Using #DisruptTexts, school teachers, critical theory activists, and others have been promoting the removal of classic texts such as Homer. Apparently, kids should not read these texts because they promote “racism, sexism, ableism, anti-Semitism, and other forms of hate.”

According to Padma Venkatraman, a young-adult novelist, even authors as revered as Shakespeare should not be spared.

“Absolving Shakespeare of responsibility by mentioning that he lived at a time when hate-ridden sentiments prevailed, risks sending a subliminal message that academic excellence outweighs hateful rhetoric,” Venkatraman wrote in the School Library Journal.

In 2018, Evin Shinn, an English teacher in Seattle, tweeted that he would “rather die” than teach “The Scarlet Letter” unless Nathaniel Hawthorne’s 19th-century classic was used to discourage misogyny and “slut-shaming.”

More recently, Lorena Germán, whose bio reads “antiracist teacher,” took to Twitter to complain how the classics she is supposed to teach were written over 70 years ago.

“Think of US society before then & the values that shaped this nation afterwards.
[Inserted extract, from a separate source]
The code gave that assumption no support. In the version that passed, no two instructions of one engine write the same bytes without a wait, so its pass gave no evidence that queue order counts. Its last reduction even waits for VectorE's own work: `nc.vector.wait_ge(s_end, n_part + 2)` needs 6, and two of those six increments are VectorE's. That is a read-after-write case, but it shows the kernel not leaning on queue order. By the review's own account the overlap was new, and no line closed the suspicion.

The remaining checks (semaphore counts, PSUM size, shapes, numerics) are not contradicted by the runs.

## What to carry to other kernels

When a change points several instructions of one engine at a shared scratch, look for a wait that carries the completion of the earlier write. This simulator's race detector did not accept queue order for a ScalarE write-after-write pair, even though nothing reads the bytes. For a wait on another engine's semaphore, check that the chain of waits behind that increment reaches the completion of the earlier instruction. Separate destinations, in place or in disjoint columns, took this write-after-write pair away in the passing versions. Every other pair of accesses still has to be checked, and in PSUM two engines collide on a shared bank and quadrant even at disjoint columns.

THAT is what is in those books,” she wrote.
The #DisruptTexts movement’s intensity became clear when Jessica Cluess, a young-adult writer, opposed Lorena’s opinion.
“If you think Hawthorne was on the side of the judgmental Puritans . . . then you are an absolute idiot and should not have the title of educator in your Twitter bio,” Clueless replied.

She was blasted and accused of being racist and violent. Some users called on her publisher, Penguin Random House, to cancel her contract. The publisher did not cancel her but her agent, Brooks Sherman, terminated their professional relationship because her remarks were “racist and unacceptable.”
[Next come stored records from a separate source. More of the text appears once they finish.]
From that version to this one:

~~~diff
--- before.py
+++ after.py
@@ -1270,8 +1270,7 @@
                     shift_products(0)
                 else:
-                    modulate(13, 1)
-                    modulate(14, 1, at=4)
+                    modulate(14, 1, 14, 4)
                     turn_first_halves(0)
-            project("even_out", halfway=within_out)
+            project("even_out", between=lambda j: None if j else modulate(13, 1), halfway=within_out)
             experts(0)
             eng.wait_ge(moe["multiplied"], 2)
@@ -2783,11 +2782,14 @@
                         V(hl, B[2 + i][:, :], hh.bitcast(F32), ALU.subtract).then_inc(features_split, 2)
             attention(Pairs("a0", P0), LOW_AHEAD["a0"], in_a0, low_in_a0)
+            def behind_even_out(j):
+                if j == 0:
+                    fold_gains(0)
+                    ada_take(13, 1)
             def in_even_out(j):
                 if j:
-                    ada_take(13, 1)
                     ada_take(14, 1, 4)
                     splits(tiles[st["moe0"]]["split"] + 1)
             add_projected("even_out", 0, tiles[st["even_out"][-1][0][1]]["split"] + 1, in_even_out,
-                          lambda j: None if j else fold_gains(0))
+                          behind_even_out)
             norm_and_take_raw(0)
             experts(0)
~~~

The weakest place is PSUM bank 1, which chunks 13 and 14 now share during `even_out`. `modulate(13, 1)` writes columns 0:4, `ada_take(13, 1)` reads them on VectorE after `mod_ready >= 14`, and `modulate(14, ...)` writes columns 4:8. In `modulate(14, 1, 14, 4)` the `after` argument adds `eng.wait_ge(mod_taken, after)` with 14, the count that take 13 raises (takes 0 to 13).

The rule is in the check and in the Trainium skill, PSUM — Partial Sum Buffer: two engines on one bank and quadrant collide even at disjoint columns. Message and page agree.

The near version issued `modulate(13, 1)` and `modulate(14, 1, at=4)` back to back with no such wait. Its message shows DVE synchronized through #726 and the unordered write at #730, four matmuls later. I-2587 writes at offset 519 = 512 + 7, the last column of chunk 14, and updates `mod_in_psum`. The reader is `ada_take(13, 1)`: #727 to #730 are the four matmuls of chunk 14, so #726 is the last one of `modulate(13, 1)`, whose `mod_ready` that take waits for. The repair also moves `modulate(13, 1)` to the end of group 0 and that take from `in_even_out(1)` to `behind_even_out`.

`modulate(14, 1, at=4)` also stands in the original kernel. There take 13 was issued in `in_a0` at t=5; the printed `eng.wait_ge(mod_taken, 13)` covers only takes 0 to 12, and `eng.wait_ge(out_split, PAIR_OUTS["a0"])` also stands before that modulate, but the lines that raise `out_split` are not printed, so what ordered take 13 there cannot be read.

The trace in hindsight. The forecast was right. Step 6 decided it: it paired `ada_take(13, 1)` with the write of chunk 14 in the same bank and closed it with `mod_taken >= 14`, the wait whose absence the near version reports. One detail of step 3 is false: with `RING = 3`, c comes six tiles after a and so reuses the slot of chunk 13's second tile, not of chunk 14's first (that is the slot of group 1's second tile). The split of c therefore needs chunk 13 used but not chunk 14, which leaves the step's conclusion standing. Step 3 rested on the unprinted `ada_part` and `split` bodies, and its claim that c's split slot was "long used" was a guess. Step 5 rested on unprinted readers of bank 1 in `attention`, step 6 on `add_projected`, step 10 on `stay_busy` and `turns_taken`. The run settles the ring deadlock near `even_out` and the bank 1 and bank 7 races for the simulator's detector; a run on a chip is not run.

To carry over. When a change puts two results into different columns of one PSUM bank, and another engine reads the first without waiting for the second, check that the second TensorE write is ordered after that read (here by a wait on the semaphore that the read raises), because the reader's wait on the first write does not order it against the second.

The efforts of the movement seem to be bearing fruit. In June, Shea Martin tweeted, “Be like Odysseus and embrace the long haul to liberation (and then take the Odyssey out of your curriculum because it’s trash).”

Heather Levine, a teacher of English in Massachusetts, replied, “Hahaha. Very proud to say we got the Odyssey removed from the curriculum this year!” However, we are yet to confirm the truth in her claim.

According to critics of the movement, canceling the classic texts would limit kids from learning literature.

“It’s a tragedy that this anti-intellectual movement of canceling the classics is gaining traction among educators and the mainstream publishing industry,” says science-fiction writer Jon Del Arroz, one of the few people who defended Cluess. “Erasing the history of great works only limits the ability of children to become literate.”

According to Meghan Cox Gurdon, an essayist and children book review at the WSJ, excusing kids from classic texts will make them “suffer a poverty of language and cultural reference.”